In the movie, Brad Wesley (played by Ben Gazzara) is the evil executive director of the urban-renewal district for a small town named Jasper, Missouri (which he calls an “improvement district”). The district taxes all of the businesses in the town and uses the money to make investments that attract new businesses. Like most advocates of tax-subsidized economic development, Wesley takes credit for all the good things that happen in town. “J.C. Penney is coming here because of me,” he brags, as if J.C. Penney didn’t ordinarily locate in small towns like Jasper.

Continue reading

Seasons’ Greetings

The Antiplanner is taking tomorrow off for the holiday. So today I wish a Merry Christmas, Happy Hanukkah, fabulous Festivus, or whatever is your holiday of choice to all my faithful allies and loyal opponents.

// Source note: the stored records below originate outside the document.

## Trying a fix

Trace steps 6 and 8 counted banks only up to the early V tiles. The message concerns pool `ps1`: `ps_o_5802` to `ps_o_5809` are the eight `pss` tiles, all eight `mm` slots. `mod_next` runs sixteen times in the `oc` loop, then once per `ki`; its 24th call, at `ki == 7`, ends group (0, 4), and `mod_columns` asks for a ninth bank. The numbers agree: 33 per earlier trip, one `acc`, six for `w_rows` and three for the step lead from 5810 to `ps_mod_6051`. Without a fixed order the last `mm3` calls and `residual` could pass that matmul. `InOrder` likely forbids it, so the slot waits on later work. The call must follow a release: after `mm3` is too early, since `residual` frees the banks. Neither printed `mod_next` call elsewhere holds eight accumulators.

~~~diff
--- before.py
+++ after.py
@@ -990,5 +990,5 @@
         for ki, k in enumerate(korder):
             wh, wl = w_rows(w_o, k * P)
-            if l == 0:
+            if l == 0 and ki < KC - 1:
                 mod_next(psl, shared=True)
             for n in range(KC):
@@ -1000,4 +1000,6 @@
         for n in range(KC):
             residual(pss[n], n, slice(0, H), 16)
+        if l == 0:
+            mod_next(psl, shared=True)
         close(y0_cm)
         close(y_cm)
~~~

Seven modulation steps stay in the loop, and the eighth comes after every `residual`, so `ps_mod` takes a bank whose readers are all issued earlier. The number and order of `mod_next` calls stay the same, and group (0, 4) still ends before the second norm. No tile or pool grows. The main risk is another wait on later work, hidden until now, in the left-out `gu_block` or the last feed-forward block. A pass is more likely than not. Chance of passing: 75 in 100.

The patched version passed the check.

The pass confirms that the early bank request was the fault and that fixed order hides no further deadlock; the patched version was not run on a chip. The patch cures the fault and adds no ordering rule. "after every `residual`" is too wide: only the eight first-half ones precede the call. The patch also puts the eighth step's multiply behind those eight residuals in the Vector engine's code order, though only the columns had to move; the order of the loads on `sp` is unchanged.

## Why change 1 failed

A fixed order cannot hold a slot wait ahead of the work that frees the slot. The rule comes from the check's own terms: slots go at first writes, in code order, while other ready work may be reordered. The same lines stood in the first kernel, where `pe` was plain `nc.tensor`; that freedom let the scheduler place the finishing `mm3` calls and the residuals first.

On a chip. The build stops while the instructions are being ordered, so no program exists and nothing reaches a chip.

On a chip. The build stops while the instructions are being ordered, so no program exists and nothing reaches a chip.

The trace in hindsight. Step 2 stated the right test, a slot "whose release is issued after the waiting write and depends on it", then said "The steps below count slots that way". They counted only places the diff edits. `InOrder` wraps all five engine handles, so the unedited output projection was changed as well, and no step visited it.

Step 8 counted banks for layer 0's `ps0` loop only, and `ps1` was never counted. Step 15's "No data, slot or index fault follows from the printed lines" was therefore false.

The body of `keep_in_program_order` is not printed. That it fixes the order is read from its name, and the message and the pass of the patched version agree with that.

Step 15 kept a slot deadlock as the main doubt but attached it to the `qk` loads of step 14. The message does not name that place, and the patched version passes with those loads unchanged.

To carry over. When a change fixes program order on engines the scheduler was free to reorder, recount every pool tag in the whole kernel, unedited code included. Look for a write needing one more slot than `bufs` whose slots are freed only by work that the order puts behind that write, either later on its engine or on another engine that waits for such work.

It is found that viagra samples males who are suffering from the trouble of getting or keeping harder and longer lasting erections as a result of alcohol, smoking and fatty meals to allow this medicine work effective for you. Order can be placed for 12, 9, viagra online purchase 6 or 3 bottles from the comfort of home using credit or debit card. Since indirectly affect bowel function, overeating or anorexic may appear, rendering the weight up and down is not a direct infertility treatment, it can contribute to improved homeostasis and sildenafil tablets physiological adaptation thus allowing the body to either maintain blood flow in the penis, or prevent the blood flow. Meds4world is a place where you can Buy Kamagra from the trusted online suppliers at the buying cialis in uk lowest rates.

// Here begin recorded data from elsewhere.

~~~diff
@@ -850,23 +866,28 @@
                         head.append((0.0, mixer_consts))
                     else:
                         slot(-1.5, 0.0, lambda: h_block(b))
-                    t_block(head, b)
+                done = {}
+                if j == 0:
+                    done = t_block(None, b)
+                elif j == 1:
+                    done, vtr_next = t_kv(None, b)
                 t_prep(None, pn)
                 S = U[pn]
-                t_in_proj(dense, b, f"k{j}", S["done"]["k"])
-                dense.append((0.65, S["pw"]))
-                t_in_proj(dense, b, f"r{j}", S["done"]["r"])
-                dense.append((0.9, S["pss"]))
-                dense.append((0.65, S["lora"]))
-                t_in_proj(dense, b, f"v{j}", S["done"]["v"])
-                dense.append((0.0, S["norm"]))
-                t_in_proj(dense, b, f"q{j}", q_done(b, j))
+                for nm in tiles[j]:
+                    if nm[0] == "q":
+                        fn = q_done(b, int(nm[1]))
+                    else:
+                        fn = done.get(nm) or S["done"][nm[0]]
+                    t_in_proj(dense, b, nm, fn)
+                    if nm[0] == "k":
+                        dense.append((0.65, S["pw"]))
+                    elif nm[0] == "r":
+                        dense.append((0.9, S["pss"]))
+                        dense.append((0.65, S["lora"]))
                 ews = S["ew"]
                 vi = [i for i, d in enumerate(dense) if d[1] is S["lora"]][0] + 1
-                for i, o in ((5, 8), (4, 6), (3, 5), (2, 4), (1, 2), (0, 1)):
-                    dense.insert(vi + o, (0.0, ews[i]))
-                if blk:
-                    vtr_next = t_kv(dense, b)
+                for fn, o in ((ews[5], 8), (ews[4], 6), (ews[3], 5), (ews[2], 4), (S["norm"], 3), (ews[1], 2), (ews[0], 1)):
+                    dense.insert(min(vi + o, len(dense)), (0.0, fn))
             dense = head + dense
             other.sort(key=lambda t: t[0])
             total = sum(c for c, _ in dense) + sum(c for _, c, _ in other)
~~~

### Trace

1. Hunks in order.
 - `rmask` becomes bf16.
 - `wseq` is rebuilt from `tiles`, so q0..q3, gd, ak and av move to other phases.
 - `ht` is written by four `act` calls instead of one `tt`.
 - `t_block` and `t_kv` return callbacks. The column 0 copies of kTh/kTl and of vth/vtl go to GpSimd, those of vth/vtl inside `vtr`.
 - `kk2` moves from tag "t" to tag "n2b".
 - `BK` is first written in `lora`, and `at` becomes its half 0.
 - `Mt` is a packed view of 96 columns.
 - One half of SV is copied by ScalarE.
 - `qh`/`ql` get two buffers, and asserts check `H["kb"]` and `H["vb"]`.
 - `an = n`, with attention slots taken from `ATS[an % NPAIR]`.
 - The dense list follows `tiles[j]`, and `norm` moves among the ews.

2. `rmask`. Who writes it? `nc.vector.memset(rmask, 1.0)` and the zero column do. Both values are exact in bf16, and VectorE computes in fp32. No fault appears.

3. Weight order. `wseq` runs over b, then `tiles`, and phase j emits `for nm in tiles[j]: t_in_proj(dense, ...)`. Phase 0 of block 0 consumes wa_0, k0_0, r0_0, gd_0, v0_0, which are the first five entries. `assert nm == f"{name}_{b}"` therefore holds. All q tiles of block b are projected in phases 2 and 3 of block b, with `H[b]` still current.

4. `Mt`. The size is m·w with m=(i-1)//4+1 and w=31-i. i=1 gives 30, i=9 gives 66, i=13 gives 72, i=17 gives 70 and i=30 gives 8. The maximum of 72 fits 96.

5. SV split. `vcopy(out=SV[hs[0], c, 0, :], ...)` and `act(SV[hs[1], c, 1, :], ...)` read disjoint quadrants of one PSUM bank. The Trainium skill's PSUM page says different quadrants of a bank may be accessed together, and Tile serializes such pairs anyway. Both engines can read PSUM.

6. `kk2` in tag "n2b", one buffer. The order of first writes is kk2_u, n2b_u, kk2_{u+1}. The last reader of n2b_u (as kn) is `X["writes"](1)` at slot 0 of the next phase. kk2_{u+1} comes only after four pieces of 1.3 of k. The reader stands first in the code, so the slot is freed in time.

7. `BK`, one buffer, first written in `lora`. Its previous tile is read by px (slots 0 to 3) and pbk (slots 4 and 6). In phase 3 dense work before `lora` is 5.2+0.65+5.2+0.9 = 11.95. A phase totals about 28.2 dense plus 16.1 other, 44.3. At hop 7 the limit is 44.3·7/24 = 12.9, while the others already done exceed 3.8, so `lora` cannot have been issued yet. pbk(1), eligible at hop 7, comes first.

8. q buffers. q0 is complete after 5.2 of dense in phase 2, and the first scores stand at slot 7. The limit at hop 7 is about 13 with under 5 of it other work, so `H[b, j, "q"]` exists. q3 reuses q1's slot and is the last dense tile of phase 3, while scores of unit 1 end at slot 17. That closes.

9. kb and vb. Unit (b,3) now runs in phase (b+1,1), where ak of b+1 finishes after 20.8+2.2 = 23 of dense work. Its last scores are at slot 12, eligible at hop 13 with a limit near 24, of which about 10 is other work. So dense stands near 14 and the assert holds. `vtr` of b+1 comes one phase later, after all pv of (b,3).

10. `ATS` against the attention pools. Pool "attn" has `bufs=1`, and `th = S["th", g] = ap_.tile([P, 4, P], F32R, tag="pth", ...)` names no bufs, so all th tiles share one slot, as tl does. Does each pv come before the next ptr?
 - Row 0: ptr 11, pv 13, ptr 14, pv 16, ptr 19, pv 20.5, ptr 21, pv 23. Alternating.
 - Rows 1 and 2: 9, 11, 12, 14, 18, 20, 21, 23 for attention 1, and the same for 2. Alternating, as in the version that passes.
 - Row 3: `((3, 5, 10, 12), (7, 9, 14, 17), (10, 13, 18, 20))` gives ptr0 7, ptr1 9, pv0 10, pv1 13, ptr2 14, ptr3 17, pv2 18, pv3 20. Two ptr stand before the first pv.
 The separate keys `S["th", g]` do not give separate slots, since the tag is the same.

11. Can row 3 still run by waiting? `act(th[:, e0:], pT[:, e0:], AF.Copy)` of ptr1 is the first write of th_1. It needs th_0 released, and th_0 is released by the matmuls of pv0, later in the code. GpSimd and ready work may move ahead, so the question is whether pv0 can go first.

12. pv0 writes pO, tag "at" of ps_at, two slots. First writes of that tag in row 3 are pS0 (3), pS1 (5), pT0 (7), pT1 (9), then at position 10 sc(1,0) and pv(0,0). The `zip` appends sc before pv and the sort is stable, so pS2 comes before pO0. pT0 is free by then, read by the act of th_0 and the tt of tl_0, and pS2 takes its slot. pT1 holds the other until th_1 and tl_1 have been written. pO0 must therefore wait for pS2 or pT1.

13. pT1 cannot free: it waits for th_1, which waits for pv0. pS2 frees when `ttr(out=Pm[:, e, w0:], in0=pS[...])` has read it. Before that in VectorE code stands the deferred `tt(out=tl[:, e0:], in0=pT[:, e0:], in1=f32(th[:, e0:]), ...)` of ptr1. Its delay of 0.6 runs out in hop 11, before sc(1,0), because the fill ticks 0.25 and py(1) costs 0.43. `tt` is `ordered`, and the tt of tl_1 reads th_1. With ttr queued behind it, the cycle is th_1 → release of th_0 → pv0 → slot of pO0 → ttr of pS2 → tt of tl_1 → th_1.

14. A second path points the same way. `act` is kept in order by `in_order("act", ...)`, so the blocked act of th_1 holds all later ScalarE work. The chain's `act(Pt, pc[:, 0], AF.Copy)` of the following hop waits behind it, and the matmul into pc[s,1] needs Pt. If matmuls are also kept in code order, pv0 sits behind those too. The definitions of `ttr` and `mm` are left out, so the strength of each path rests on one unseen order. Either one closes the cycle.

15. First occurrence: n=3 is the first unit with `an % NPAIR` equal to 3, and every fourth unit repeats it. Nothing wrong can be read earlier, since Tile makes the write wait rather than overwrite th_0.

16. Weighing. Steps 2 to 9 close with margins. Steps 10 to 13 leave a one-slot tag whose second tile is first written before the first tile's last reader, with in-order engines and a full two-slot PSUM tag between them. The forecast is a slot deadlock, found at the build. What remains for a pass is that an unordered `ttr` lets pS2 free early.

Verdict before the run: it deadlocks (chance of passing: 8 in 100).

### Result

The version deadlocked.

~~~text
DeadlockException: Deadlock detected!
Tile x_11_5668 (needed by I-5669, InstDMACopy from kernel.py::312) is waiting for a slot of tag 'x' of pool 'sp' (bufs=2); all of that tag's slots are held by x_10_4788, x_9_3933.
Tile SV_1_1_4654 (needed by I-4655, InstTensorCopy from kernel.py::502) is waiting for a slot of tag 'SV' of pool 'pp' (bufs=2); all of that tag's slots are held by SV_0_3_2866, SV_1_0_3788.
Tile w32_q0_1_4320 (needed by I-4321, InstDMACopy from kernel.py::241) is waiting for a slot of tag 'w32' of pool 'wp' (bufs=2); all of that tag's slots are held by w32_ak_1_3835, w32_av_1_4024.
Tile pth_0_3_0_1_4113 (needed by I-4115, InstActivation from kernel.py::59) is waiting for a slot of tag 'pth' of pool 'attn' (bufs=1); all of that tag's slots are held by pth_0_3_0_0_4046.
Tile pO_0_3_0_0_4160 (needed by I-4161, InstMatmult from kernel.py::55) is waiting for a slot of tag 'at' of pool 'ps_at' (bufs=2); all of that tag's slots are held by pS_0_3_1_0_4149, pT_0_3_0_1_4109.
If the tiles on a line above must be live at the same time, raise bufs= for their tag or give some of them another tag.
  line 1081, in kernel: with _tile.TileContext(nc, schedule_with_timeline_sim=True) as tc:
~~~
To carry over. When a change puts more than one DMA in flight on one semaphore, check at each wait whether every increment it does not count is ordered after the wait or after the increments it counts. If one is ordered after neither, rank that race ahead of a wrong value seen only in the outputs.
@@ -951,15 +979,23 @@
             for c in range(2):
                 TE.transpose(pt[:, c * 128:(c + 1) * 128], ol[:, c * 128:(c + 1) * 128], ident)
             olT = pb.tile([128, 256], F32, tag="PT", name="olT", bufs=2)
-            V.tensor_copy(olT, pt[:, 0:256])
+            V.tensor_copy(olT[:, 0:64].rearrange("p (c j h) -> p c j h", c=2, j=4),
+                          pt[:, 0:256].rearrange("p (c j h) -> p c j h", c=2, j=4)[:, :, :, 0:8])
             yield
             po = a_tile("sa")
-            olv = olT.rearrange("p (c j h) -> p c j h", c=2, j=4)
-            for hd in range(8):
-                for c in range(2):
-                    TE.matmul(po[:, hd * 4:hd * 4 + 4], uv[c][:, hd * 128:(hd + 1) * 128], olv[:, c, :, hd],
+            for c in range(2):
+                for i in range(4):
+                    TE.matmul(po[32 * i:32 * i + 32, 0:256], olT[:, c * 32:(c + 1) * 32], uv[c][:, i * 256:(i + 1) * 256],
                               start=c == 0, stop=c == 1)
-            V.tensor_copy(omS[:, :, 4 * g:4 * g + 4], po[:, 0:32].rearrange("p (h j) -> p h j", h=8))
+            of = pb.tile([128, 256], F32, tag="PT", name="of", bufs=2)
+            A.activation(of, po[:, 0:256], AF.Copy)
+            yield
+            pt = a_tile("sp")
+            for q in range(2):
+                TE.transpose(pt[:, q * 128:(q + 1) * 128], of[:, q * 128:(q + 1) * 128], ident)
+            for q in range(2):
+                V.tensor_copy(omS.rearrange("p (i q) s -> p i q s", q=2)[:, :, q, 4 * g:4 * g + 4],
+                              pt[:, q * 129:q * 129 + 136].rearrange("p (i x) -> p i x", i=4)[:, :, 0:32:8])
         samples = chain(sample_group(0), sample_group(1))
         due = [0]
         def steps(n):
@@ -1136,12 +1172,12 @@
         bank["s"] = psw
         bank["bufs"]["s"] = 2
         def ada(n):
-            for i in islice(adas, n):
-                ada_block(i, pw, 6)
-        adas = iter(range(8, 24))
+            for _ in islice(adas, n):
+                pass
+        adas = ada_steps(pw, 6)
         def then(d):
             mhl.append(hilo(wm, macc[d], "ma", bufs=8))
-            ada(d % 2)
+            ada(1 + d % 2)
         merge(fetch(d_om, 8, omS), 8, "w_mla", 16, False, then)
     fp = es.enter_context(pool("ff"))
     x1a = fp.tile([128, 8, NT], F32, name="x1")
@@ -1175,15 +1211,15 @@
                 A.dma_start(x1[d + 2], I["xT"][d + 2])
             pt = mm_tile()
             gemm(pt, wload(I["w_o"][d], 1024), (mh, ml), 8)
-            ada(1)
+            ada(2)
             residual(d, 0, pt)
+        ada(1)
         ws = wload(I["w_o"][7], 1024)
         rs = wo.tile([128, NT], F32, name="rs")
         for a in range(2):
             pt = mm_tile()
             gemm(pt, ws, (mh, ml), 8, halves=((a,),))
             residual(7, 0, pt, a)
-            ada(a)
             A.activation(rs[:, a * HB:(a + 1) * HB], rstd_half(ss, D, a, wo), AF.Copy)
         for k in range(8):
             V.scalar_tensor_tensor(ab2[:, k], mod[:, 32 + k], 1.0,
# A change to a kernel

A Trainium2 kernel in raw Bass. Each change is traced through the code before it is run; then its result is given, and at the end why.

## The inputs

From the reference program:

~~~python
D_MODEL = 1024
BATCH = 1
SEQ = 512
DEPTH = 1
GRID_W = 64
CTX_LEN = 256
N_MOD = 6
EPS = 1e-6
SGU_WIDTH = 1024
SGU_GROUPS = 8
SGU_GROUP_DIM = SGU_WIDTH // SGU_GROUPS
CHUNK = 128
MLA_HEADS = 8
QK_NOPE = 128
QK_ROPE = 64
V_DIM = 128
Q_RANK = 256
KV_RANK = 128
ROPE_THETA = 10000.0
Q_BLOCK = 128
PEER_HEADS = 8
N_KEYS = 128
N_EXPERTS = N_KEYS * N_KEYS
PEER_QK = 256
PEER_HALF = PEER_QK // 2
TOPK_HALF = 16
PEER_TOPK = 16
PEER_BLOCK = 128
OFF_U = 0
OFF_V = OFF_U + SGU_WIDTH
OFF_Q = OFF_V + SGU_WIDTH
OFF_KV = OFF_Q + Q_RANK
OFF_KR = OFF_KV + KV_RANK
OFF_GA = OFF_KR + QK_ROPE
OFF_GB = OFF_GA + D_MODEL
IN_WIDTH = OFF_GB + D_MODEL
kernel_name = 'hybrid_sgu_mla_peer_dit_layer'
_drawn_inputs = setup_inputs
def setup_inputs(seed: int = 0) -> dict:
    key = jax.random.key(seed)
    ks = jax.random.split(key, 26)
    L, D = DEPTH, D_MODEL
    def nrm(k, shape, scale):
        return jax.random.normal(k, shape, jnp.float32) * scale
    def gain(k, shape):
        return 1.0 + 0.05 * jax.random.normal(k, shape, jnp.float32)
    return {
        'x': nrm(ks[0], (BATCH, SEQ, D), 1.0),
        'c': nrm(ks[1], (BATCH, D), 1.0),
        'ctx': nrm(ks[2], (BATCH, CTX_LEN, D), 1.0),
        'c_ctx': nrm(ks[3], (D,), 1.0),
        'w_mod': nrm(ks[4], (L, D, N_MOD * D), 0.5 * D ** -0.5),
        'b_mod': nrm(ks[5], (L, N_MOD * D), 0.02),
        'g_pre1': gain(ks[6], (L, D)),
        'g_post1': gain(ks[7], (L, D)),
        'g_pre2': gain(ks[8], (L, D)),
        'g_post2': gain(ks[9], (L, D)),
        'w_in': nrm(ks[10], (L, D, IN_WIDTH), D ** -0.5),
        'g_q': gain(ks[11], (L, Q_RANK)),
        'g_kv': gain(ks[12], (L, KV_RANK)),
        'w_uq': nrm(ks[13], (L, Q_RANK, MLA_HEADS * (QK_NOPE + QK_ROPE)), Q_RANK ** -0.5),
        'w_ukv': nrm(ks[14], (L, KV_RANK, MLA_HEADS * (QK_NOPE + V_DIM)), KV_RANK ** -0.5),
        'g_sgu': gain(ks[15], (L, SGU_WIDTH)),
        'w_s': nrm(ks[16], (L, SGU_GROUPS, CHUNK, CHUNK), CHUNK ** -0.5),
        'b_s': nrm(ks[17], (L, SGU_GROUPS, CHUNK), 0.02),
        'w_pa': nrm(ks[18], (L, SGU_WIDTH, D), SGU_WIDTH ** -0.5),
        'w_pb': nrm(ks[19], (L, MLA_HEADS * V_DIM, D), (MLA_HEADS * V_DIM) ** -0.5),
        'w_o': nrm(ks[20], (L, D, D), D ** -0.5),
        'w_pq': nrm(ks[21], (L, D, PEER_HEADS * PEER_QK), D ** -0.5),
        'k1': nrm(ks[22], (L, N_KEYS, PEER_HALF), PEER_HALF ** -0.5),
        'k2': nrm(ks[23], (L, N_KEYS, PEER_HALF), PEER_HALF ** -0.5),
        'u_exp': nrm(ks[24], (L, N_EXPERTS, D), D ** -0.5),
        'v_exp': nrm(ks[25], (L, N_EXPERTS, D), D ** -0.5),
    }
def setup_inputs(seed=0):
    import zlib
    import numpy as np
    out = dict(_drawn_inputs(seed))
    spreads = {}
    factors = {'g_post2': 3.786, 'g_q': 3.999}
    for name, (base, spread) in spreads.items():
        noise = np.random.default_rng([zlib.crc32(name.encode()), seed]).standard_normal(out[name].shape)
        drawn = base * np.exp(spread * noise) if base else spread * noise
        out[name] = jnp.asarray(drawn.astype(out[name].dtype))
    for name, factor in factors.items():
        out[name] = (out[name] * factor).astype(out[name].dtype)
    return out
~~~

We have a lot of snow here this year and I took this photo at nearby Lake Creek last Sunday. It is actually eight photos stitched together in Photoshop, and each of those eight photos in turn is three different exposures merged together in Photomatix. (Click on the photo for a larger view.) The full-sized photo is 7400×4800 pixels, but it is also 24 megabytes so I won’t try to post it here.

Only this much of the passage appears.